PPDL Case Study #2: Sickly blue holly

A group of samples of several varieties of blue holly (Ilex x meservae) arrived in the lab from a commercial nursery in late January with a common problem, yellowing and rapidly dropping leaves and general poor growth (Fig. 1).

After ruling out disease and insects on the foliage we next checked the root systems. After washing away most of the soil we started to see areas of black roots (Fig. 2, 3 and 4), especially at the root tips (Fig. 5).  Microscopic examination of roots confirmed the suspicion that the plants had black root rot (BRR), caused by the fungus Thielaviopsis basicola. The distinctive black segmented spores (chlamydospores) make it easy to identify in the lab (Fig. 6 and 7)

The fungus usually begins by only rotting scattered roots throughout the root system. As it spreads it can cause significant root loss and stunting of susceptible host plants. The pathogen mainly causes stunting and yellowing in Ilex x meservae but could also reduce plant tolerance to other stress factors such as heat, cold or nutrient problems. In this case the amount root rot probably would not cause the extensive leaf drop the grower was seeing. After a phone call we came to the conclusion that while BRR was causing stunting and plant stress, the major leaf drop was more likely a reaction to excessive heat buildup in the overwintering structure.

Thielaviopsis chlamydospores (Fig. 6 and 7) are resistant to drying and cold and make it difficult to eliminate the pathogen from production systems. It can be spread by infested pots, water, media, movement of infected plants, or vectored by soil-inhabiting insects such as fungus gnats and shore flies. Fungicide drenches can slow development but will not cure infected plants so diligent sanitation to remove infected plants and debris is important for management. Infected plants that appear normal may go undetected and result in spreading Thielaviopsis to garden centers and landscapes. Once landscape beds are infested the fungus remains in the soil for years. Fungicides drenches containing Thiophanate methyl can be used in nursery and greenhouse crops to prevent infection and Orkestra has been found to be suppressive. Fungicide drenches are impractical and generally ineffective in landscape beds and the main recommendation is to avoid using highly susceptible plants in infested beds. It’s also impractical and ineffective to try to get rid of the fungus by digging out and replacing infested soil. Stick with resistant plants.

Highly susceptible plants include:

Woody plants: Blue hollies, Boxwood, Barberry, Euonymus

Herbaceous plants: Astilbe, Catharanthus (annual vinca), Calibrachoa (Million bells), Begonia, Dianthus, Dicentra sp., Fuchsia, Geranium, Heuchera, Hibiscus sp., Hypericum spp. (St. Johnswort), Lavender, Columbine, Impatiens, Pansy/Viola, Petunia, Phlox, Rosemary, Scabiosa sp. (Pincushion Flower), Tiarella sp. (Foamflower), Zinnia.

Vegetables: Carrot, Cucurbits, Okra, Eggplant, Ornamental tobacco, Tomato

So what plants are resistant to Thielaviopsis?

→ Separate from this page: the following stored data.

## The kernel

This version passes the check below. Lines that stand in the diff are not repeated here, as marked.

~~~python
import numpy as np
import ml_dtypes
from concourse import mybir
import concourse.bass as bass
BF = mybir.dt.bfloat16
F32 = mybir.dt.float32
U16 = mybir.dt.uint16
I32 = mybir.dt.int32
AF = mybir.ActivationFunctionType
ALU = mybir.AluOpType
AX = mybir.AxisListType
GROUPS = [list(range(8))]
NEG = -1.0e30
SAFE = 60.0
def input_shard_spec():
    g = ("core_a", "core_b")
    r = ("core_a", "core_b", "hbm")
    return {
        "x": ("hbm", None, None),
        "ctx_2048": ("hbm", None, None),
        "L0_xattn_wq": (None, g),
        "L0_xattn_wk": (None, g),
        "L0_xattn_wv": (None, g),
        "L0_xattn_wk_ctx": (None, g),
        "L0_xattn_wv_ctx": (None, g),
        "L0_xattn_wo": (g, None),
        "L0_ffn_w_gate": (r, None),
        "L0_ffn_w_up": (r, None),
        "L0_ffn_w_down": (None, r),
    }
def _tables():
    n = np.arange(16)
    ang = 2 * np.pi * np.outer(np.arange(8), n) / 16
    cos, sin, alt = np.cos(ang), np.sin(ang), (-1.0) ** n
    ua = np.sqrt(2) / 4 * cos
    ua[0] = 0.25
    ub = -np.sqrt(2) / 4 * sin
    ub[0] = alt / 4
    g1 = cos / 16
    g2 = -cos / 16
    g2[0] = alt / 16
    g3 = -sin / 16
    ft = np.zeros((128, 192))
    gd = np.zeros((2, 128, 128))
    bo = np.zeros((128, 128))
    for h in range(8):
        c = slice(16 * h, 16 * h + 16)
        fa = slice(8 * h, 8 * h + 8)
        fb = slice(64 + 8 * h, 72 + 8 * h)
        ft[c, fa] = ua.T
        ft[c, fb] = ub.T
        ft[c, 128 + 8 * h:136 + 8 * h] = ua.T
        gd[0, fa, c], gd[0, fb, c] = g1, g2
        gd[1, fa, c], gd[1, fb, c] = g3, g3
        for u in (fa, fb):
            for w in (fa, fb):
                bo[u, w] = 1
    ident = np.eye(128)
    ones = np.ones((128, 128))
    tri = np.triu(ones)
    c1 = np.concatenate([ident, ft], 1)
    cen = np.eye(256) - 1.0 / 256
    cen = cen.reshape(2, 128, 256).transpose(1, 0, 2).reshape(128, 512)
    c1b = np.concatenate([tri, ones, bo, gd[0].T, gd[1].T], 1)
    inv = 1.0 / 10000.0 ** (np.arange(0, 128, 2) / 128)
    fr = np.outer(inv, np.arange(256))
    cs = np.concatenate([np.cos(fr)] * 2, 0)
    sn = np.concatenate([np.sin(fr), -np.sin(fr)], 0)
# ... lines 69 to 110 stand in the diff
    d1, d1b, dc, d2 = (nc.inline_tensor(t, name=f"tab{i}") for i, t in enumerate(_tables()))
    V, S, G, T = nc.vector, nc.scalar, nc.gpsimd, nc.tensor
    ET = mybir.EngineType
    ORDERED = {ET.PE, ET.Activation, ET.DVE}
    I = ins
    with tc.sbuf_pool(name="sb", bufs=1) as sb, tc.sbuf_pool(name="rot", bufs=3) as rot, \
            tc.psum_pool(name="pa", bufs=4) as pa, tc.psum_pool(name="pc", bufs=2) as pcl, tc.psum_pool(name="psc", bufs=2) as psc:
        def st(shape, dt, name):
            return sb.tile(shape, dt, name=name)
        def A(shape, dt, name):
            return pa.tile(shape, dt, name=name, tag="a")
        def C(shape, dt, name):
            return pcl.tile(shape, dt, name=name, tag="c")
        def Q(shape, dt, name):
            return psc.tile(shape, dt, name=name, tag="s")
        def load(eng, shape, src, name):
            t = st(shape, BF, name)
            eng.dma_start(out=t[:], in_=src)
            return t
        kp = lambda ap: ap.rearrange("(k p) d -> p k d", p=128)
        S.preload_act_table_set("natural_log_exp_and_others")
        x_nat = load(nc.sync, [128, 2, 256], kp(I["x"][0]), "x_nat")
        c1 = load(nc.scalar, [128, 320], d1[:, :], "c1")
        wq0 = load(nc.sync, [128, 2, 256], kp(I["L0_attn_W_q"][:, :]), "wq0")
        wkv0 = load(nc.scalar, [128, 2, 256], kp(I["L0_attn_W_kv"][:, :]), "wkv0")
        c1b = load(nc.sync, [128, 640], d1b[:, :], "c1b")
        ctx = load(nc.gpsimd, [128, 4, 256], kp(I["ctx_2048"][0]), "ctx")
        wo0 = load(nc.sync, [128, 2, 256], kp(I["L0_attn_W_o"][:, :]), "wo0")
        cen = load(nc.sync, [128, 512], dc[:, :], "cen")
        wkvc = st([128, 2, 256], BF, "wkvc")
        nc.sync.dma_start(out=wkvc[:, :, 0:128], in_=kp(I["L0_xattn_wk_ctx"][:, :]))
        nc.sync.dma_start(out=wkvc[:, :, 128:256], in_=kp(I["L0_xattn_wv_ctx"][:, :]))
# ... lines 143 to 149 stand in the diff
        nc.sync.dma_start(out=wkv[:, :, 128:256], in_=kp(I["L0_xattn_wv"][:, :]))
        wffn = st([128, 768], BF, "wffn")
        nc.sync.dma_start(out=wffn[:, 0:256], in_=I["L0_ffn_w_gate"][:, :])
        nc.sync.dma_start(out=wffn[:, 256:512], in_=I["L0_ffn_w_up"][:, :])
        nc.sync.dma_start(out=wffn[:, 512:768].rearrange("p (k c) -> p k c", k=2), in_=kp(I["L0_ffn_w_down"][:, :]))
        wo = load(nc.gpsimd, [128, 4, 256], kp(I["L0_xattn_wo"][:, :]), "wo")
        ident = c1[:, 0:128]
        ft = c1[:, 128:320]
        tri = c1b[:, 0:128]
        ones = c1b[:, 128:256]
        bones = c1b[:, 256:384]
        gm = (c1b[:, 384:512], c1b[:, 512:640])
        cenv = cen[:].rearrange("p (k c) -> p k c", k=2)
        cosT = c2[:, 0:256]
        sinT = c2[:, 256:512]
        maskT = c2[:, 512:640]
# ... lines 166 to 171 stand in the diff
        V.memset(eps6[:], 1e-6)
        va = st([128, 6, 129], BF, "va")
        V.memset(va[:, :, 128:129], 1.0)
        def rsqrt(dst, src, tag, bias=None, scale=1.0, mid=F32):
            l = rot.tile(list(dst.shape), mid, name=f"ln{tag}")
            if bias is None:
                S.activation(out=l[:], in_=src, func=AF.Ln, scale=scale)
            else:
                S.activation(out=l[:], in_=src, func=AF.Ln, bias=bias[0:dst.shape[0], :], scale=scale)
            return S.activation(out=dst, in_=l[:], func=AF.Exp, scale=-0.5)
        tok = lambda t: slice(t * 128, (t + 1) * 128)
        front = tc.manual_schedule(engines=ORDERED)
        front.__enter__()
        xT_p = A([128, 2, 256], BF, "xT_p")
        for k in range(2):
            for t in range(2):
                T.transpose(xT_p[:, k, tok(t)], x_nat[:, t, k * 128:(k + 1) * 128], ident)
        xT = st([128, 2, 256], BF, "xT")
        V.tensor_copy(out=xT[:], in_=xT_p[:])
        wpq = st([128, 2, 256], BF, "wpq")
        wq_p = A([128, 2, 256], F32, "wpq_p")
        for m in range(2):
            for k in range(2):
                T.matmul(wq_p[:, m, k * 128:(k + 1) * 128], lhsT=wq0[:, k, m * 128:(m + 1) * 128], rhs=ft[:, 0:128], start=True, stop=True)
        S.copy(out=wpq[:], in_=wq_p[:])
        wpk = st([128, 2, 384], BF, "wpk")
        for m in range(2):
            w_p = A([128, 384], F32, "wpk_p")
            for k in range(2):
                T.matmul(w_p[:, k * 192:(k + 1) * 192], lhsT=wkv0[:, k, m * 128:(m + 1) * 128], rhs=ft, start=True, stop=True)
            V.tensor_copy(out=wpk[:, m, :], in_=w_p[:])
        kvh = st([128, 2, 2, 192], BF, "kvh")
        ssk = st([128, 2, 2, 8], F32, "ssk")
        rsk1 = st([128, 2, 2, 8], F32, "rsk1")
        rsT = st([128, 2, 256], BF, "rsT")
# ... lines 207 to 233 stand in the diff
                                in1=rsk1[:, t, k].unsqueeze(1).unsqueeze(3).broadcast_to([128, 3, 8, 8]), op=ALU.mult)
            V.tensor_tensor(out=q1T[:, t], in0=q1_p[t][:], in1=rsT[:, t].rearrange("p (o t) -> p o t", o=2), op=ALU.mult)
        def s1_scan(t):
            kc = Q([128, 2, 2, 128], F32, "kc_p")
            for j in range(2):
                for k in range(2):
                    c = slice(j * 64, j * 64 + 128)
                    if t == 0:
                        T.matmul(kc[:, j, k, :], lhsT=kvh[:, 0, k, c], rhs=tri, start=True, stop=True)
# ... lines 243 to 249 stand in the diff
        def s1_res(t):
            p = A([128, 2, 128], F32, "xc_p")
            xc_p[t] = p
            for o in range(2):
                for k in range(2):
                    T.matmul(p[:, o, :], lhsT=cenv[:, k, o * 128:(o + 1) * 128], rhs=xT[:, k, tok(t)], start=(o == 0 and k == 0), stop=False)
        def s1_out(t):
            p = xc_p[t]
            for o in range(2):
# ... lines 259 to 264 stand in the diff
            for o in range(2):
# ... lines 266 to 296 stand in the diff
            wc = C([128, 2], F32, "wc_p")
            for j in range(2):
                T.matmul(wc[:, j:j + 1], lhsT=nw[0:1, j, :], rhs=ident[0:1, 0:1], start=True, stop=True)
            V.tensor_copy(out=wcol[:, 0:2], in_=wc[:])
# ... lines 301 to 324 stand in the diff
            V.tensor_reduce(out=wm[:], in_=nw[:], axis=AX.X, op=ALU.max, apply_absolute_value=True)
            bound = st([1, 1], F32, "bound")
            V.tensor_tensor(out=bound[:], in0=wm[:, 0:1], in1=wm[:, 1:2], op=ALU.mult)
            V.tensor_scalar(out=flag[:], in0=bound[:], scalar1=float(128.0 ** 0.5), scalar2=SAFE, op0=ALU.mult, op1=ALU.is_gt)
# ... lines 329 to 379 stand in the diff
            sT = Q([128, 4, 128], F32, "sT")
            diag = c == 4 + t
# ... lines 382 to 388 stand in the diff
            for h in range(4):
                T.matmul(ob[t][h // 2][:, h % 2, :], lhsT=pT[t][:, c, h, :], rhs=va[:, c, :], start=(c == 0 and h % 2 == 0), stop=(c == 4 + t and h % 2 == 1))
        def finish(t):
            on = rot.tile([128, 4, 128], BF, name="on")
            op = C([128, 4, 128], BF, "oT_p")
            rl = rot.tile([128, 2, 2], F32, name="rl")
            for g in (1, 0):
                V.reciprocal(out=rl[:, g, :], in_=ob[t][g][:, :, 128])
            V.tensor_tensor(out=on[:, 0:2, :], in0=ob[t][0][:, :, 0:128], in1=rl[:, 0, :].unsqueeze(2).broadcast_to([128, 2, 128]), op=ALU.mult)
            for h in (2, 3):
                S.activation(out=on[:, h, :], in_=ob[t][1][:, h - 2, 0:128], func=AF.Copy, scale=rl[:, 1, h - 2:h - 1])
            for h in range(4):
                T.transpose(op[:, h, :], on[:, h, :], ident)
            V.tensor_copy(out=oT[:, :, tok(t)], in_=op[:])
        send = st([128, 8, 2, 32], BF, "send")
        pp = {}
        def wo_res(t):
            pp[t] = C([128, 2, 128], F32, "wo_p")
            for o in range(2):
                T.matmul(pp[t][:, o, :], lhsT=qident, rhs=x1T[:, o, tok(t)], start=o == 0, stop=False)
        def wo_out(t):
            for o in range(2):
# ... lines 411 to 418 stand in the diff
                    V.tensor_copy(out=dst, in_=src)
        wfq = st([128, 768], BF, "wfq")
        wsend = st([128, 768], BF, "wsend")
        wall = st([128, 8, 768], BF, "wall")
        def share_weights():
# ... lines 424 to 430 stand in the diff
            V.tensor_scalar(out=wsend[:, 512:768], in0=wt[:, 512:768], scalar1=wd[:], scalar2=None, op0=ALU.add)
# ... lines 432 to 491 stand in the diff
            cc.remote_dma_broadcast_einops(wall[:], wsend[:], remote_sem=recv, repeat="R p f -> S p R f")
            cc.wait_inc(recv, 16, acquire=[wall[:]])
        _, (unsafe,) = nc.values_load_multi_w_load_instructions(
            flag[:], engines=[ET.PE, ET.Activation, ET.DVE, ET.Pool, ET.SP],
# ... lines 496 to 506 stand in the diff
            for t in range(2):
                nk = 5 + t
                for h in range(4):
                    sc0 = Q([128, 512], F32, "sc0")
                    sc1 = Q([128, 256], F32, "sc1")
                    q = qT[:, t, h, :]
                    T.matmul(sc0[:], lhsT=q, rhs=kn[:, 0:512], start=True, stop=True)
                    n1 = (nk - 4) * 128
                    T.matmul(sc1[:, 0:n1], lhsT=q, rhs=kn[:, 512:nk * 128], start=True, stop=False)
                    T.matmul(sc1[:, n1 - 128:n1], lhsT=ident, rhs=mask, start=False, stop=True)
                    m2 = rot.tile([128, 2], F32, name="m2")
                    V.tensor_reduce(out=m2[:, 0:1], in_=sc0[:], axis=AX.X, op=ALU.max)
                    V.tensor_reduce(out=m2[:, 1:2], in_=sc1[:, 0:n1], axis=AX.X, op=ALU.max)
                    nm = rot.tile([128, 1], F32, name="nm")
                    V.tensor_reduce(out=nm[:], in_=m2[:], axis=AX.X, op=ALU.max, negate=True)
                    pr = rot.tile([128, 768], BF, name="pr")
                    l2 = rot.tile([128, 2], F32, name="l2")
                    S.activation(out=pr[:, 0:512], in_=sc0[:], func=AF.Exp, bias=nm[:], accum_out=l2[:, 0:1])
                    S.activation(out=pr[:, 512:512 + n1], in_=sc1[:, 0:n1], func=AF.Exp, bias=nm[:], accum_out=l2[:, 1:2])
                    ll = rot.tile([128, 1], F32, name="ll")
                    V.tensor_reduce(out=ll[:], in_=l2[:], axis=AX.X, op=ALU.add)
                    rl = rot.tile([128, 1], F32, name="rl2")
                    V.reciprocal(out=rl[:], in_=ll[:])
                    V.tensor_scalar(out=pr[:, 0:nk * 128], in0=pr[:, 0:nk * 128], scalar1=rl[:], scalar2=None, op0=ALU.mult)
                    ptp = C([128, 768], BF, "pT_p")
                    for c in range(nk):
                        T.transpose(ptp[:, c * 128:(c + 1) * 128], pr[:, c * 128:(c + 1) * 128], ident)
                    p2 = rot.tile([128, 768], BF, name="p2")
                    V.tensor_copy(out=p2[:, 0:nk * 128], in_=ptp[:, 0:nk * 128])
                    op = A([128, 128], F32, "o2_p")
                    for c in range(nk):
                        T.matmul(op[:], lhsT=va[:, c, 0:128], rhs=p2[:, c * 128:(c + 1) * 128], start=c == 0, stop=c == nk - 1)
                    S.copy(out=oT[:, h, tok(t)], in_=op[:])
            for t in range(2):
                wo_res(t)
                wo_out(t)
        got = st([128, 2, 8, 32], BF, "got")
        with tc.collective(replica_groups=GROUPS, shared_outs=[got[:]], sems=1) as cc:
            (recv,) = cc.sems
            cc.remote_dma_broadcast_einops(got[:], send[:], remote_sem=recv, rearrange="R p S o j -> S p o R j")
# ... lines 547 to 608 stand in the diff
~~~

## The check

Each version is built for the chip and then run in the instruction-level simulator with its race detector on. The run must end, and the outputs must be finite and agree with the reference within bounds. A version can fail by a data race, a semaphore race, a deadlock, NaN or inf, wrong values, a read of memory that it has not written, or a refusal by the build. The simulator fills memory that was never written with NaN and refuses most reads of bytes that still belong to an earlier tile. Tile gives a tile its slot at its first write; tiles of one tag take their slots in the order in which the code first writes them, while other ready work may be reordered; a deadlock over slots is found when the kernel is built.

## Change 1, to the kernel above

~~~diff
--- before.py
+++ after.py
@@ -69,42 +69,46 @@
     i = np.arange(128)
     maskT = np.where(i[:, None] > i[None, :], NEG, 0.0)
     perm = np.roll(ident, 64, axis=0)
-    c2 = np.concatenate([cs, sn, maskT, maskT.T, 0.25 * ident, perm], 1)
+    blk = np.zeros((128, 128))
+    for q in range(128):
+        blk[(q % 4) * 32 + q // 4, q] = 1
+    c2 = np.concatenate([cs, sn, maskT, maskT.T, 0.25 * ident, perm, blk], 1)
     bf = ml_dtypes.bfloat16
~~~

That’s a tougher question to answer. We don’t have documented studies on this but observational data suggests the following plants are likely resistant or tolerant of the fungus:

Woody plants: American holly is tolerant and English and Chinese hollies are generally considered resistant and can be used where they are winter hardy.

Herbaceous plants: Thielaviopsis is not reported on these plants so they are likely resistant: Black-eyed Susan, Coneflower, Daylily, Eryngium amethystinum (Sea Holly), perennial Coreopsis, Little bluestem, Russian Sage, Veronica spp., Yarrow.

Thielaviopsis is known to occur on these plants but is reported infrequently so they are probably tolerant: Campanula (Bellflower), Lobularia maritima (Sweet alyssum), Pachysandra, Peony, Poppy, Salvia, Verbena.

Keep in mind that even tolerant plants can succumb to disease if the growing conditions are poor.  Avoid excess fertilizer and try to make sure landscape beds have good drainage.